We thought about many other potentials of Edible coli. It would be great to design a bacteria that expresses different amounts of the individual amino acids and fats, which would be regulated individually and customized to the need of the consumer. To get an even more nourishing product Edible coli might also produce vitamins and minerals.

Furthermore, the bacteria might have a safety mechanism which kills the cell if it escapes to the environment. For that reason, knockout bacteria might be used. When all ribozymes are knocked out and only incorporated in the plasmid, the bacteria will die when it loses its plasmid. This is also a good way to select without the use of antibiotics.

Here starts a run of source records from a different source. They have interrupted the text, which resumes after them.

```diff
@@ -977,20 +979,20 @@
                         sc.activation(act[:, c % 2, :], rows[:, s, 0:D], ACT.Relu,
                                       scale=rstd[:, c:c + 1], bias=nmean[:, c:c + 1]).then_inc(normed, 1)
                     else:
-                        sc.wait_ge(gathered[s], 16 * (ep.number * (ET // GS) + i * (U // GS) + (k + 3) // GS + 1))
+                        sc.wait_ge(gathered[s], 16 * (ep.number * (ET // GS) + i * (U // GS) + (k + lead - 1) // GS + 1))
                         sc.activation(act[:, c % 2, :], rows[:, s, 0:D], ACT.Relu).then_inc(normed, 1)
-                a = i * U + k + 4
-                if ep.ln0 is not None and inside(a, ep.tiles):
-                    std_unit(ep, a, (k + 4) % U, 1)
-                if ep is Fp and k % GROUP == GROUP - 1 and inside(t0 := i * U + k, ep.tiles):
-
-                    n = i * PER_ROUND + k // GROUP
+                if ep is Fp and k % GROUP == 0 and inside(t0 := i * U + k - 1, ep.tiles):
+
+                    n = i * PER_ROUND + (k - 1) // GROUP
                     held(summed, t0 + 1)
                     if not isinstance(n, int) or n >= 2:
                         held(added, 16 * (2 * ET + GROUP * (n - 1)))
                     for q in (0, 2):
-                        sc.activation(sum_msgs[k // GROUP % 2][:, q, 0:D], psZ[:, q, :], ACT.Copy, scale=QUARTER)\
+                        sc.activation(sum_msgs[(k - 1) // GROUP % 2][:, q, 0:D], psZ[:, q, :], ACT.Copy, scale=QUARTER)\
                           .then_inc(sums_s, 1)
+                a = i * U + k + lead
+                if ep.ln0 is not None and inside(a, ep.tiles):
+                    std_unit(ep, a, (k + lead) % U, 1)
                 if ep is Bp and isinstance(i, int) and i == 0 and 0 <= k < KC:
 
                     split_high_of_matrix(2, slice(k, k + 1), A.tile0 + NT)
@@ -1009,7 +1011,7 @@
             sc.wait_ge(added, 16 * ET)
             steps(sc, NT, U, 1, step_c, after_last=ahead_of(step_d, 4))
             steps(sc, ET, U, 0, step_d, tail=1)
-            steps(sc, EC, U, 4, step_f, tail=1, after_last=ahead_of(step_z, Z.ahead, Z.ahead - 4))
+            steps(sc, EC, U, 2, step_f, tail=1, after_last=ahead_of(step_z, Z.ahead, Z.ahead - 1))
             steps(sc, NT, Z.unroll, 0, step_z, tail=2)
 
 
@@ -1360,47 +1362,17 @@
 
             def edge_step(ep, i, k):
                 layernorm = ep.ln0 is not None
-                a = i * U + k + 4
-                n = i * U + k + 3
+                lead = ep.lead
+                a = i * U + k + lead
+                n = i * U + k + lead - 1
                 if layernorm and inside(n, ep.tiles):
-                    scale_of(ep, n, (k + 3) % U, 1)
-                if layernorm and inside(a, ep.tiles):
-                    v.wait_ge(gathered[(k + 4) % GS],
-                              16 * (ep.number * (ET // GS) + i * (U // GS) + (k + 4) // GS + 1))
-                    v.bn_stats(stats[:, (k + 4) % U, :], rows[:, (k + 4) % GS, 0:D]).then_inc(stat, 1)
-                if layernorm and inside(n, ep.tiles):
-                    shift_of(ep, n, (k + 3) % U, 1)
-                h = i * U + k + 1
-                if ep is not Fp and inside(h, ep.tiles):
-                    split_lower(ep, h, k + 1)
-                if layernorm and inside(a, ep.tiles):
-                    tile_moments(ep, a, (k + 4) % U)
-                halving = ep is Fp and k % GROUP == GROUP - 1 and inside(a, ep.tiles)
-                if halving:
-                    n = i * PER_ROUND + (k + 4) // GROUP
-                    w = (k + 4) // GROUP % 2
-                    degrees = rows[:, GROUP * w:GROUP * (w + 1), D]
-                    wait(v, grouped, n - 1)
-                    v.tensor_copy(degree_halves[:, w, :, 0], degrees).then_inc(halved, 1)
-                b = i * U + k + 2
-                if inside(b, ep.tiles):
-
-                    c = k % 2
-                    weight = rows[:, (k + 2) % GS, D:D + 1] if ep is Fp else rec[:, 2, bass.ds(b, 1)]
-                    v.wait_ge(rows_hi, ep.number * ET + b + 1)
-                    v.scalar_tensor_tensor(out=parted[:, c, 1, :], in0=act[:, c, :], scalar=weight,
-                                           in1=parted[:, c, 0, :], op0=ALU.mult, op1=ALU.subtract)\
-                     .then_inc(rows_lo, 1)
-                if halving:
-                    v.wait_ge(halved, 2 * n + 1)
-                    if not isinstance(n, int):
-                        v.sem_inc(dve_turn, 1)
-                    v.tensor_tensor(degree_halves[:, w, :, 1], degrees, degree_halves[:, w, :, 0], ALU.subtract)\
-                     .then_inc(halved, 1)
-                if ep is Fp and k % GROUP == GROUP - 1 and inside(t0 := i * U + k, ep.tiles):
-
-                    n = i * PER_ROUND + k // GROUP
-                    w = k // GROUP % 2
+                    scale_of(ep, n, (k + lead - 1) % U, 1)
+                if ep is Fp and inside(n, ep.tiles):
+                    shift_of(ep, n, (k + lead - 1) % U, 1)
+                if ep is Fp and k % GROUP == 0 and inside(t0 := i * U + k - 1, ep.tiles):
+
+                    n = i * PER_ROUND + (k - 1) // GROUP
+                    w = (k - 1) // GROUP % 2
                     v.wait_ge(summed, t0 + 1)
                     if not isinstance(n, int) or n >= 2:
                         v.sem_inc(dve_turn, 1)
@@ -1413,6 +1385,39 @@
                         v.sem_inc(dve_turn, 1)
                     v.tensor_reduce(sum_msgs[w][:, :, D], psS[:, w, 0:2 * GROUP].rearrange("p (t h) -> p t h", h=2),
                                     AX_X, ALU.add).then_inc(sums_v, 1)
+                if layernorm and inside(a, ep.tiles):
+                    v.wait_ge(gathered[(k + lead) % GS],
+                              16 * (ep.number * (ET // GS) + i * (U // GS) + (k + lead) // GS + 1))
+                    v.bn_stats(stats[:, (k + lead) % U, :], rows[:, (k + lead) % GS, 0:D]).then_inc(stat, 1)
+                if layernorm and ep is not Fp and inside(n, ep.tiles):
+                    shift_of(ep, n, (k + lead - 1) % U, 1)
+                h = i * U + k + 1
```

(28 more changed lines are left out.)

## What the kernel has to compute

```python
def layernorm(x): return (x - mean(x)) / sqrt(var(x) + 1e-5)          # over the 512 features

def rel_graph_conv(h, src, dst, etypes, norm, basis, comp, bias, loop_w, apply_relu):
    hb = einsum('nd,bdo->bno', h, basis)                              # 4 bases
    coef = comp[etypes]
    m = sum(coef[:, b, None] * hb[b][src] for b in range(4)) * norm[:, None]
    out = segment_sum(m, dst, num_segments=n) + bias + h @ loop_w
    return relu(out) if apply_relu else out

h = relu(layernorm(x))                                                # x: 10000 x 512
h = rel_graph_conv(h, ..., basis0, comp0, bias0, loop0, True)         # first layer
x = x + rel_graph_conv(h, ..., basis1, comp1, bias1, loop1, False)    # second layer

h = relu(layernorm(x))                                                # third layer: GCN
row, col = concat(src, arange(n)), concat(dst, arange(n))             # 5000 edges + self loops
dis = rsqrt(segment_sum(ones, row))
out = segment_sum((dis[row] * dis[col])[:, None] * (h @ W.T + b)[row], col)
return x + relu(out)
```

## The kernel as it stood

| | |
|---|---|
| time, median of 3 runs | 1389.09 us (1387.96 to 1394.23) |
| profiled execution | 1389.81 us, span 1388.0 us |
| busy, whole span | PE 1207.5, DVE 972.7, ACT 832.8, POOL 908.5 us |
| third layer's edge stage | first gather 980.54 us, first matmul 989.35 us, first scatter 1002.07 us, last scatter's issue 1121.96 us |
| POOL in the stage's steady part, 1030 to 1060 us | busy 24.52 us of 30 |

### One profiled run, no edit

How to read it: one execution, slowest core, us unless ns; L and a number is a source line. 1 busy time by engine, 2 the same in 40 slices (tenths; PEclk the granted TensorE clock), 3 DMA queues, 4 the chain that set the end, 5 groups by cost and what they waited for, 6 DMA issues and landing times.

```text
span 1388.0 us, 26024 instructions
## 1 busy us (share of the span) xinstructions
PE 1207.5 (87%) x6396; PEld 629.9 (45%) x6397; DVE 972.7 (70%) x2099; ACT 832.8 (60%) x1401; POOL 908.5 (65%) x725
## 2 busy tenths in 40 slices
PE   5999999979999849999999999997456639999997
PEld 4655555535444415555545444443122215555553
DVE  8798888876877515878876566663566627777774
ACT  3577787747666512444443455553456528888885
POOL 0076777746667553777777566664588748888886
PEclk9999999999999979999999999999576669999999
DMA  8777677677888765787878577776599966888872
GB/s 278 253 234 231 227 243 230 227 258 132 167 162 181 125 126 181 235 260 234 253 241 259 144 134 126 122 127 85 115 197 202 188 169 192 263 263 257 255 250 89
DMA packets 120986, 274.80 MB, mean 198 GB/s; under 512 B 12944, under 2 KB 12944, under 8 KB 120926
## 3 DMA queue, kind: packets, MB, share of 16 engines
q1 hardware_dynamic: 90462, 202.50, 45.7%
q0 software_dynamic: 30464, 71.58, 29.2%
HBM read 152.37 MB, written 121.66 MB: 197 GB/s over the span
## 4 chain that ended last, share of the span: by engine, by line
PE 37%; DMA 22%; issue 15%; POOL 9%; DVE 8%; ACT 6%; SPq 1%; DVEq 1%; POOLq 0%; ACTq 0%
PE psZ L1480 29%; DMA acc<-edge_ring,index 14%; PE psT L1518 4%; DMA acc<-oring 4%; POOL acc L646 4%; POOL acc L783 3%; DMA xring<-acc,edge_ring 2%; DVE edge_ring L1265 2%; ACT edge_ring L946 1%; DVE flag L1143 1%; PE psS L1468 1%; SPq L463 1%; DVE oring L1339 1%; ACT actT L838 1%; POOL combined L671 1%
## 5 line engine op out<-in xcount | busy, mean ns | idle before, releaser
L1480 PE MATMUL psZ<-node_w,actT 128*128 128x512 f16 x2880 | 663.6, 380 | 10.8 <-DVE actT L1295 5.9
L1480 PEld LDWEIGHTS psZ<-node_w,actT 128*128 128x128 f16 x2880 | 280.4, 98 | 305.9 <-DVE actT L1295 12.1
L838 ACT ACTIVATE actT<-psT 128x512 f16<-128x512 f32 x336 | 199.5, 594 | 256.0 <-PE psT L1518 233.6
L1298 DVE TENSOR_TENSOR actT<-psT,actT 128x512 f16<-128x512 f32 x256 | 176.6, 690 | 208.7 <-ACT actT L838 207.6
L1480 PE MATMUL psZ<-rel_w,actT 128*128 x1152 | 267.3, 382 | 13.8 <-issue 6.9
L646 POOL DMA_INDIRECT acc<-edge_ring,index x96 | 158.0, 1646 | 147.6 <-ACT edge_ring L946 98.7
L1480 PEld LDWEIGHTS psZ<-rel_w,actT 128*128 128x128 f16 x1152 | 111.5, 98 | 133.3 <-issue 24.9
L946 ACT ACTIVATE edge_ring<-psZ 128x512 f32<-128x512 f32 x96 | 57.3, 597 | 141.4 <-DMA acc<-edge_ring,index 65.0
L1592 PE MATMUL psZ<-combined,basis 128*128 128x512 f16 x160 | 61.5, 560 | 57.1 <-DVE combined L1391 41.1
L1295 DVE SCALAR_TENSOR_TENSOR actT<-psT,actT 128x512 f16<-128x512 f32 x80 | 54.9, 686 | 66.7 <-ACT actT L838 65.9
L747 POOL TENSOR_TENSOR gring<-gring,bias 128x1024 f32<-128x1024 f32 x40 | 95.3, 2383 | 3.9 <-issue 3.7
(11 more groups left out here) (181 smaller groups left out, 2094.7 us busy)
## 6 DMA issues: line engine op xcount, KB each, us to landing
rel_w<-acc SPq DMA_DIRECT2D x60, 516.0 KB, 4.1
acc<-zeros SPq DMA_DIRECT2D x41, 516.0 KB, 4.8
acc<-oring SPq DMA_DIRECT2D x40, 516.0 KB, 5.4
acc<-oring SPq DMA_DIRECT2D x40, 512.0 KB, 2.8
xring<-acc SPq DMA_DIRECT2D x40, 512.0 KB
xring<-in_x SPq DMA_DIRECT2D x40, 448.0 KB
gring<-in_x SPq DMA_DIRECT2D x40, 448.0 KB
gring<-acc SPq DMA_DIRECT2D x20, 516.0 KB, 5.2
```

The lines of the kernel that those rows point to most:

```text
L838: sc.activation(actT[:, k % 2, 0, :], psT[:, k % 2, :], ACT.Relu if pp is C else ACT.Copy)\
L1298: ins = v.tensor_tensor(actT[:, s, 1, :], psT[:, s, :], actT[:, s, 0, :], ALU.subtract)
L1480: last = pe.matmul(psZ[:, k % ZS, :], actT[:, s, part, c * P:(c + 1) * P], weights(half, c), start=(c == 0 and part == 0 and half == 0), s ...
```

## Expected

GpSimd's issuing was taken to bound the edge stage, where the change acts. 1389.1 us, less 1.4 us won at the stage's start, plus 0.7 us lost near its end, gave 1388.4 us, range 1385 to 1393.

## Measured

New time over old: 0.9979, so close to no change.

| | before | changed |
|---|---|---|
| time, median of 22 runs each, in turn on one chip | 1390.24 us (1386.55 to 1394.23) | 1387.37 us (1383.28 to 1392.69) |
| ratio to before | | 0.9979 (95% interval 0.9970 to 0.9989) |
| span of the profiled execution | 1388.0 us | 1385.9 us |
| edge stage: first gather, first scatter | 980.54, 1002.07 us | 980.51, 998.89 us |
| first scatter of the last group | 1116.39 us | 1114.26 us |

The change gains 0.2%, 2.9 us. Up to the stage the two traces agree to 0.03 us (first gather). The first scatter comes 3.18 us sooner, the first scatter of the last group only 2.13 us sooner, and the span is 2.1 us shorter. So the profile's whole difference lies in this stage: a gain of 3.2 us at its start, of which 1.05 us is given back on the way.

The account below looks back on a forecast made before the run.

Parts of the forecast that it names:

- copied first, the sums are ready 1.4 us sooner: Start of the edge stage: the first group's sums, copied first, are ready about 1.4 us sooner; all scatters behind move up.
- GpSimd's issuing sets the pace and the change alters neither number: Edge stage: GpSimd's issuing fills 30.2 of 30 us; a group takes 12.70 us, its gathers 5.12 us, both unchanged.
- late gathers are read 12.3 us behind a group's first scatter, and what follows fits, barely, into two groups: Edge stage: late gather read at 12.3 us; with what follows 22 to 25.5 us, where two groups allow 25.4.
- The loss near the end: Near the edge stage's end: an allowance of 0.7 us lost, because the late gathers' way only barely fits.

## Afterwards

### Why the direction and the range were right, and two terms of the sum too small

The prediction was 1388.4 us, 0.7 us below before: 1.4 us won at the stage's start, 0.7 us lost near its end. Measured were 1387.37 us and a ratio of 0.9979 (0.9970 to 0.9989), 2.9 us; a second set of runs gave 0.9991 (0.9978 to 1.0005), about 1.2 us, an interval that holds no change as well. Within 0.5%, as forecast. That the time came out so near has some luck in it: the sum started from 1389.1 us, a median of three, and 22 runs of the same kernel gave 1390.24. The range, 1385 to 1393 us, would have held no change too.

Eating bacteria has been the major ethical issue during our design and development of Edible coli. This led us to the idea of transferring our system into another organism, like for example yeast that is accepted as food, although it is a living organism. Unfortunately yeast does not include all amino acid pathways, which makes it difficult to transform all essential enzymes.

In addition, it might be a good idea to transfer our system into eukaryotic cells and study the growth and morphology of the cells over time, to see if the system is toxic or if it has any influence on the cells at all.